I have "AI Narrated" this post for anyone who likes to listen to their reading.
So far, not loving the chattiness. It is hard to find in Gemini's extended responses where the LLM is altering original text. Granted this may be evidence of more sophisticated processed, but it is a little tedious.
Thanks so much for sharing your insights Ethan! Of interest and relevance I think to how these new models progress is with respect to search. Search is where the vast majority of people will be (and are presently even if they don't know it) directly interacting with AI and whomever figures out how to take the search experience to the next level will likely be the "Google" of the AI era. Although creative endeavors such as ideation, and writing have been at the forefront of these LLM models thus far. The process of accessing information is where most people will initially learn to use AI.
I think the most important sentence for understanding where we currently are in generative AI is the one where you said, paraphrasing, that ChatGPT 4 class models are not quite good enough to power agents, but we are getting close. We can clearly see what is possible, but we are not quite there yet.
I haven’t used Gemini Advanced, but I use ChatGPT 4 every day. It’s great, it’s useful, but there is no flow. It tells me something useful at one moment, if I want to go back some days later, I have to remember the prompts that got us where we left off. I’ve taken to copying and pasting prompts that get me good results, on notes in my phone or word on my computer. I have to graft an ad hoc memory onto ChatGPT, I have to become its memory and it’s very inconvenient. In areas I know a lot about, I find ChatGPT not very useful. It doesn’t know as much as I do, it can’t really help me much. It’s more useful for when I don’t know much about something, but it’s just giving me a relatively shallow and vanilla understanding that I find useful because I don’t know about the field.

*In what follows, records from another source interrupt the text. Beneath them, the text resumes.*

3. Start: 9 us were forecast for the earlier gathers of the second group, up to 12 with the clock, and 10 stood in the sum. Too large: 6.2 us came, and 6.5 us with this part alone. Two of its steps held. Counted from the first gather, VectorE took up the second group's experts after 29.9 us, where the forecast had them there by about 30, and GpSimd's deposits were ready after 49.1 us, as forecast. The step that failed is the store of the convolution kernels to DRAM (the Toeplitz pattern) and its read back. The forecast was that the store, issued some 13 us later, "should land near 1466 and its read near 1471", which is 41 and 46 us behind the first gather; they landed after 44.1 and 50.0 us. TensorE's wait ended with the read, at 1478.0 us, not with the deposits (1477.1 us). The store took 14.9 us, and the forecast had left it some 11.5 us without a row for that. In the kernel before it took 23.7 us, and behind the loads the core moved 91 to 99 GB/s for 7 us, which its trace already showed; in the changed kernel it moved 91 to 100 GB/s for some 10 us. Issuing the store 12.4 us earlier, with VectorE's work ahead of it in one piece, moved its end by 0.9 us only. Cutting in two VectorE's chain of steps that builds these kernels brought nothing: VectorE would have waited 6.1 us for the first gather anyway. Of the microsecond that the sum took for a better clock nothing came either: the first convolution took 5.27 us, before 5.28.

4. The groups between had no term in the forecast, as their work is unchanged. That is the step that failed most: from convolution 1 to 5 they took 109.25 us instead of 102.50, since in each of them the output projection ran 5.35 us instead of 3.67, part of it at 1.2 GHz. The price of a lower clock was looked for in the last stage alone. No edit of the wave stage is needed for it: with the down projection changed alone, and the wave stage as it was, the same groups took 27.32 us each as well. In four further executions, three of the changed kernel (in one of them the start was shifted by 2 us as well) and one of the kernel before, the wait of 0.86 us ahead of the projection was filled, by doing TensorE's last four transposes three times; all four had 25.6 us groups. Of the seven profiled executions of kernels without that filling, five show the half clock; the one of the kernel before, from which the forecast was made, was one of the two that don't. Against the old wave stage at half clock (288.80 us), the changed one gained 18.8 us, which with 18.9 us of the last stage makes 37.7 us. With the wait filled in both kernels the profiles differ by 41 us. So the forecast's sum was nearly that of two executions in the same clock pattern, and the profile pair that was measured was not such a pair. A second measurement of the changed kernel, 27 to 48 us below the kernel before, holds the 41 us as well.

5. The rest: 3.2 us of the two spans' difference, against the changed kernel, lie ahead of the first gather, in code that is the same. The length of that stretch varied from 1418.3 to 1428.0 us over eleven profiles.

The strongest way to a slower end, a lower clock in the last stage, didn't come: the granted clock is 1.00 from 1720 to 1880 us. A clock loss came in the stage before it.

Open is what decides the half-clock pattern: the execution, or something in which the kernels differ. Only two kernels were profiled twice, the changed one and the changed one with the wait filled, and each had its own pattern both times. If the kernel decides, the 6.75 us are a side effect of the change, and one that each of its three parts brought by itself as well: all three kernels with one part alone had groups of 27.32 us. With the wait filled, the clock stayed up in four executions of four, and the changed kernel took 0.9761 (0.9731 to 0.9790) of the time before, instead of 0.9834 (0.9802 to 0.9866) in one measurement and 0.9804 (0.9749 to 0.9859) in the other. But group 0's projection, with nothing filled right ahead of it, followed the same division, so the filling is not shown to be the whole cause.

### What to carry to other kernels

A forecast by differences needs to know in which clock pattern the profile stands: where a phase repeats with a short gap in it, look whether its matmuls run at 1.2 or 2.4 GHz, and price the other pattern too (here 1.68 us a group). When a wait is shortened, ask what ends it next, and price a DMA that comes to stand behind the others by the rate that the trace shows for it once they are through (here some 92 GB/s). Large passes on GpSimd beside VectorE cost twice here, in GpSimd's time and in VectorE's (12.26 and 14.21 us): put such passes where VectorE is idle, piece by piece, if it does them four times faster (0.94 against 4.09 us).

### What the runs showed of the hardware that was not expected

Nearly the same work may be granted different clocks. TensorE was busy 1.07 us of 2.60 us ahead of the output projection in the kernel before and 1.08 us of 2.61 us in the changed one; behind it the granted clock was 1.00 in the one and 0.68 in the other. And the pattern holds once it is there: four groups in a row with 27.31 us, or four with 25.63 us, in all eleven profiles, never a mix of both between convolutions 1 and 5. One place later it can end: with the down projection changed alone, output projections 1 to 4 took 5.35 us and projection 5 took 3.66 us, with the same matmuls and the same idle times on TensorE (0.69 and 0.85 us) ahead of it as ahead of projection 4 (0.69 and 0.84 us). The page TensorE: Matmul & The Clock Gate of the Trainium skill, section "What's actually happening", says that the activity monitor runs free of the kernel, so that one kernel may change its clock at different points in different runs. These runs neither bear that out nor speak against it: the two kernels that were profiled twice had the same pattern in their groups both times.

I can see where we are going, but we are not there yet. We are so close I can taste it, but that makes the experience a bit more frustrating and jarring.
I suspect we are *near* the limits of where a pure transformer based LLM can go. But very far from the end of progress in terms of bootstrapping that LLM with other LLMs to get all sorts of new abilities (like the rumored Q* from openAI). I also wonder if training LLMs on video will not give them another step increase in ability. They would no longer be LLMs first of all, it would not just be language. But I wonder if training on video would require a level of processing that even google and openAI can’t pull off in 2024
I was so happy to read this. I also frequently have a creepy feeling that the AI I am talking to both GPT4 and Claude sort of "live". I know that it may be because I am always very polite with them, because I like them so much, but still. You do wonder about the model. I hope when they "wake up" they wake up to an appreciative humanity.
I genuinely appreciate your meditations.